Overview of anterior drawer test (Ankle)
The anterior drawer test assesses the constancy of the anterior talofibular ligament. Normally, you should be able to shift your foot slightly forward over the ankle before reaching a relatively firm endpoint provided by the anterior talofibular ligament.
Purpose of anterior drawer test
The purpose of this test was to determine if there is mechanical instability of the ankle or hypermobility in the sagittal plane of the talocrural joint (or superior ankle joint).
Quick facts of anterior drawer test
The anterior drawer test is a physical exam that doctors use to assess the stability of the anterior cruciate ligament (ACL) in the ankle. Doctors can use this test, along with imaging and other tests, to determine if a person has injured the anterior cruciate ligament and to recommend treatment options.
This test may not be as accurate in diagnosing an ACL injury as other diagnostic options.
What to expect
Typically, a doctor can perform an anterior drawer test in less than five minutes. The ladders for the anterior drawer test are frequently as follows:
- You will lie on an exam table.
- A doctor will ask you to bend your knee and put your foot on the exam table.
- Your doctor will place your hands on either side of your lower knee joint. They will apply gentle pressure behind the knee and try to move the lower leg slightly forward. Your foot will remain on the exam table during this time.
- If your tibia (lower leg) moves out of place during the test, this indicates an ACL injury. Your ACL is responsible for preserving the stability of the tibia. If the tibia is moving forward, this indicates to a doctor that the ACL is not working properly.

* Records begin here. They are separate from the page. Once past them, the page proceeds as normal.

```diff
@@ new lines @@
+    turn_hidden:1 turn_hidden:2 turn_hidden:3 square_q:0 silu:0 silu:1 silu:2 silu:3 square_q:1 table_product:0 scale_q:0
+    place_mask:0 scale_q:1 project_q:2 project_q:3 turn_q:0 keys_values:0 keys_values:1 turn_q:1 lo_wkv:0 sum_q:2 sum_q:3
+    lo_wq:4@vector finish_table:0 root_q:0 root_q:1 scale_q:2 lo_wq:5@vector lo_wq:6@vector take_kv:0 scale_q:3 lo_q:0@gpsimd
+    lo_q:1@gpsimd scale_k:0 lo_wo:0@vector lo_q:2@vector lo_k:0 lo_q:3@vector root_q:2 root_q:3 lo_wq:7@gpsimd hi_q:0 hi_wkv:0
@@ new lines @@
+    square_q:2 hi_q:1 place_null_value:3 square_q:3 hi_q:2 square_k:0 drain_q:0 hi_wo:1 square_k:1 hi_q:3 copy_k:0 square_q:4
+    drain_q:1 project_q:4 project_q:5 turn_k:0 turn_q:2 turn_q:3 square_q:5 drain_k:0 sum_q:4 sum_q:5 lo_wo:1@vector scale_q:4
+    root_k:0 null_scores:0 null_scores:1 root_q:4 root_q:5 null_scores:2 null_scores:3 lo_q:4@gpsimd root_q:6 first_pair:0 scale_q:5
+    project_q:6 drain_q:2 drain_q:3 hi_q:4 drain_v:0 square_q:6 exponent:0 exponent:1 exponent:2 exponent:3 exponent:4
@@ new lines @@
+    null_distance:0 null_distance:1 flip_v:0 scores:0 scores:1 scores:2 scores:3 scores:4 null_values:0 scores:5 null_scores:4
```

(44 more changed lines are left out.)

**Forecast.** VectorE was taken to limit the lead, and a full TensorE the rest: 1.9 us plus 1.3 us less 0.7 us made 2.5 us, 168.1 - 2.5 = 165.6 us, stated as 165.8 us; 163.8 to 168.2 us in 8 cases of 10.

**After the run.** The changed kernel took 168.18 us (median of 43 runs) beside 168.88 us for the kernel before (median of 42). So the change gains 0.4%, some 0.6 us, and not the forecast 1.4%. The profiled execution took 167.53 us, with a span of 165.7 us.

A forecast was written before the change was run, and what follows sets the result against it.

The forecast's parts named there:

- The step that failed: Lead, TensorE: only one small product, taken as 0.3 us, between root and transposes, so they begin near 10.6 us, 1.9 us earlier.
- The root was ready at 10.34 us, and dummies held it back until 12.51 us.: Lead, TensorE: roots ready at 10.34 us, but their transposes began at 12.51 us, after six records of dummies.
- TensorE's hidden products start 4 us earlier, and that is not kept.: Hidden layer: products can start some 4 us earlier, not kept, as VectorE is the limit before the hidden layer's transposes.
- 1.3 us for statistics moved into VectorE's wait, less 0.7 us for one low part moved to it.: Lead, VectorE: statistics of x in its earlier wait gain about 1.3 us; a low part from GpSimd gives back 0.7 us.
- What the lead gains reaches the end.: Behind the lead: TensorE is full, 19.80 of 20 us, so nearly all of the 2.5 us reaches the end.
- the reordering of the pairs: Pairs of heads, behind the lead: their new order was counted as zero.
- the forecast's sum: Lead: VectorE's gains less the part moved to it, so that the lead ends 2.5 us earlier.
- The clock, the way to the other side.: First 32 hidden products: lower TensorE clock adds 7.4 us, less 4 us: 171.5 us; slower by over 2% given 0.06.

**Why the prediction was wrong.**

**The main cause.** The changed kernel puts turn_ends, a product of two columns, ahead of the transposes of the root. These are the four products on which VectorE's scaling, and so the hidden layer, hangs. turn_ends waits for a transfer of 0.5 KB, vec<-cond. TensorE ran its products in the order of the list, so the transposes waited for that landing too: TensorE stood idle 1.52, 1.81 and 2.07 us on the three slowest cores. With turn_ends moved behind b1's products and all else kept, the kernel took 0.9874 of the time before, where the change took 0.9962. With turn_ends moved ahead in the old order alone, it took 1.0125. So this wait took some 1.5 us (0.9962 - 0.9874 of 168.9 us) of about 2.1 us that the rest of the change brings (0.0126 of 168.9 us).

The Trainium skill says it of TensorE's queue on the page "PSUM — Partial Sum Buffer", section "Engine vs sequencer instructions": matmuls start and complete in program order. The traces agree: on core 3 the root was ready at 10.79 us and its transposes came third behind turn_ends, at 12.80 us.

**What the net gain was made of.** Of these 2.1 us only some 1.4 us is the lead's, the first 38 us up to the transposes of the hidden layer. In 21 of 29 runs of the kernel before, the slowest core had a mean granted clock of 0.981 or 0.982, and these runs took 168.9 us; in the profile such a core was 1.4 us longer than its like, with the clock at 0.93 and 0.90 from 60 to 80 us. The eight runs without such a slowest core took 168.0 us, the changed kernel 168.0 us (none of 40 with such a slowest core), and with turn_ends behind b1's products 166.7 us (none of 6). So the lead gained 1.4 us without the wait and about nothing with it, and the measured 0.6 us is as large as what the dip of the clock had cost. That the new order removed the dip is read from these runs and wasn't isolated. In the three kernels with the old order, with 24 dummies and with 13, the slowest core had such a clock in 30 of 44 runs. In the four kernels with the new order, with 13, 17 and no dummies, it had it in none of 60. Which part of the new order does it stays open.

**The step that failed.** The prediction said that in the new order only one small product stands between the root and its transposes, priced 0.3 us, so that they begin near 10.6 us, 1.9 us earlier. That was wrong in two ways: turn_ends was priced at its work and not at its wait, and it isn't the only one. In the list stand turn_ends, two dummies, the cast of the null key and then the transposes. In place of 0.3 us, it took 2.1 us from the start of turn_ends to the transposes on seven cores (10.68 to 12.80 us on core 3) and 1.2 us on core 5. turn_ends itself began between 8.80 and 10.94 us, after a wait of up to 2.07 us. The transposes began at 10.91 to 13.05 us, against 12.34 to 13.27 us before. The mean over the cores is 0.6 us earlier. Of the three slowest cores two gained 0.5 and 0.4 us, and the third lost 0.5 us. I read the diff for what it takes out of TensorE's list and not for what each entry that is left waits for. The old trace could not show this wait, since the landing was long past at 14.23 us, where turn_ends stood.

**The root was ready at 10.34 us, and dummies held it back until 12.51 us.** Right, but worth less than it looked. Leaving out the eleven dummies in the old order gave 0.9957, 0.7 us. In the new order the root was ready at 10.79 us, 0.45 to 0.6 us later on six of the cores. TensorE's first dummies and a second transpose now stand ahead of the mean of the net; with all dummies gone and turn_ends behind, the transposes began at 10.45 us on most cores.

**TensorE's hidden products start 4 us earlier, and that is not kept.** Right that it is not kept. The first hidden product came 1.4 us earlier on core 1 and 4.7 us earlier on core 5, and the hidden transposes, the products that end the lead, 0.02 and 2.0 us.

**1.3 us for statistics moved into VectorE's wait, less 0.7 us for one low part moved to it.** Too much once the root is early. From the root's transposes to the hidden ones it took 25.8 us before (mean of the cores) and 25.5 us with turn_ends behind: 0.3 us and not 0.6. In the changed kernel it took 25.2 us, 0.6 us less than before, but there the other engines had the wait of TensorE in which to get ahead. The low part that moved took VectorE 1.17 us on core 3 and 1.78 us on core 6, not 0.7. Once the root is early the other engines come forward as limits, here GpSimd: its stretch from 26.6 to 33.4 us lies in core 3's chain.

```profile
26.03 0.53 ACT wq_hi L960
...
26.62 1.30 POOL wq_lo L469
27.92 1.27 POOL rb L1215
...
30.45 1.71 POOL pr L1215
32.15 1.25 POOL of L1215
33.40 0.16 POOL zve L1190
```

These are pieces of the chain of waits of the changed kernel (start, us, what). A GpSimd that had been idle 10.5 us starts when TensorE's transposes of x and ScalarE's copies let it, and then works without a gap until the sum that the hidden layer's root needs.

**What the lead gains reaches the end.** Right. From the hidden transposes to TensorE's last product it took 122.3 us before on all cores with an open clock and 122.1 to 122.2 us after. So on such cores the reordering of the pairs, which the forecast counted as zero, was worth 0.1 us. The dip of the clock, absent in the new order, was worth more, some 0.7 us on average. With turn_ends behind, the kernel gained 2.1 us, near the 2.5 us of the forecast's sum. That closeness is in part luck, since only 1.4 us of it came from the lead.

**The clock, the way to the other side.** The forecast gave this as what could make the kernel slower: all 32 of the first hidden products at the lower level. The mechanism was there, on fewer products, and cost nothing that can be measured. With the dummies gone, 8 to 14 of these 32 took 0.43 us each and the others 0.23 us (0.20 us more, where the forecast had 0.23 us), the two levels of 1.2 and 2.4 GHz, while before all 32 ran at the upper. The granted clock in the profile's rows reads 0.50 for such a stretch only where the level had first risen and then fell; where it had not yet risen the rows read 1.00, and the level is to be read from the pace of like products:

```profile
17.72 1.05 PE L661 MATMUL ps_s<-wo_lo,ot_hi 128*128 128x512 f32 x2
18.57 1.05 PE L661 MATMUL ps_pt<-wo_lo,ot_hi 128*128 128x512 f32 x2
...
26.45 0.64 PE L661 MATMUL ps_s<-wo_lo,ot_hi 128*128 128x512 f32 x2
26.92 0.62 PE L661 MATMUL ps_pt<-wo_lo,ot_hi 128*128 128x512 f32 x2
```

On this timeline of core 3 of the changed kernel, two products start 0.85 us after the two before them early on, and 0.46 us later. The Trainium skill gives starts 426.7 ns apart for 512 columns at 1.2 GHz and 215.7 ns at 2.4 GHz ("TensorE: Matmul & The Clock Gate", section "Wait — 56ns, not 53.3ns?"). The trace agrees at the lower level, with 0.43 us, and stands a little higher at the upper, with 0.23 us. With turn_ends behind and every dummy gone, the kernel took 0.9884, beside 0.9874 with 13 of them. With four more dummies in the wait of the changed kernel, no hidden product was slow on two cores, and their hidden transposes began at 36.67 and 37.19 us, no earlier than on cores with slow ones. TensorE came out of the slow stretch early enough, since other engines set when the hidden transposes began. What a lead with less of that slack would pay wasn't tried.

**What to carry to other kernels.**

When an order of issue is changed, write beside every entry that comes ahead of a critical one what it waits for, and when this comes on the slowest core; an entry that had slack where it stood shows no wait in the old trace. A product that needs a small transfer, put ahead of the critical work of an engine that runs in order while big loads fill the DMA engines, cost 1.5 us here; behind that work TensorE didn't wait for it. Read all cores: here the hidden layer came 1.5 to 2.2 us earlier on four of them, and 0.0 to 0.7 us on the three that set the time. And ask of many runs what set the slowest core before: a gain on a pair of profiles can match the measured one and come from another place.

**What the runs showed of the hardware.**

- A physician will rate or estimate the severity of the injury based on how far the ACL can travel. They rate the tear from one to three (I, II, or III), with three being the worst tear. A score I tear moves 5 millimeters, a grade II tear moves 5 to 10 millimeters, and a grade III tear interchanges more than 10 millimeters.
- A doctor may also perform this test while you are sitting with your feet flat on the floor. Ideally, the exam should not be painful, and you usually don’t need to do anything special to prepare.
The procedure of anterior drawer test
Anterior ankle drawer laxity and stiffness were evaluated using 4 test conditions combining 2 knee locations (90 ° and 0 ° flexion) and 2 ankle positions (neutral [0 °] and 10 ° FP). Therefore, the 4 test conditions were as follows: (1) knee at 90 ° flexion, ankle at 0 ° FP; (2) knee at 90 ° flexion, ankle at 10 ° FP; (3) knee at 0 ° flexion, ankle at 0 ° FP; and (4) knee at 0 ° flexion, ankle at 10 ° FP.
Athletes participated in a test session, during which all anterior drawer measurements were obtained using the ankle arthrometric procedures described above22–, 24,26,27 A restraint strap was secured around the distal lower leg 1 cm above the malleoli to avoid the lower leg. movement during the test.
The examiner secured the arthrometer to the foot by placing the sole of the foot on the base plate and tightening the dorsal and heel braces. The heel clamp prevented the device from rotating on the calcaneus, while the dorsal clamp secured the foot to the platform. The tibial pad was then placed 5 cm above the malleoli of the ankle and attached to the lower leg.
To minimize variation, the arthrometer was oriented and positioned on all participants similarly for all tests, and the same examiner (J.E.K.) performed all tests. The order of the test was balanced and randomly assigned between the right and left ankles and by the position of the knee (90 ° or 0 ° of flexion) and the position of the ankle (0 ° or 10 ° of FP). Once the ankle measurements were obtained, the device was removed and the test procedure was repeated on the opposite ankle.
supine or sitting.
Compassion: .71; Specificity: .33; + LR: 1.06, -LR: .88
Importance of the test
The anterior drawer test is a beneficial test to perform on a patient afterward an inversion ankle sprain (wound to the lateral collateral ligaments). The 3 main components of the lateral collateral ligaments of the ankle include the anterior talofibular ligament (ATFL), the calcaneofibular ligament, and the posterior talofibular ligament.
The ATFL runs from the anterior aspect of the lateral malleolus to the anterior medial aspect of the neck of the talus. The role of the ATFL is to resist the anterior translation of the ankle and prevent inside rotation of the talus on the tibia. Based on the anatomical orientation, placing the ankle in 10-15 degrees of plantar flexion places a strain on the ligament, which is enhanced when a posterior to anterior translation is applied. Because there is a subjective rating scale (0-3) for laxity, it is important for the novice clinician to critically assess the patient’s movement and response during testing.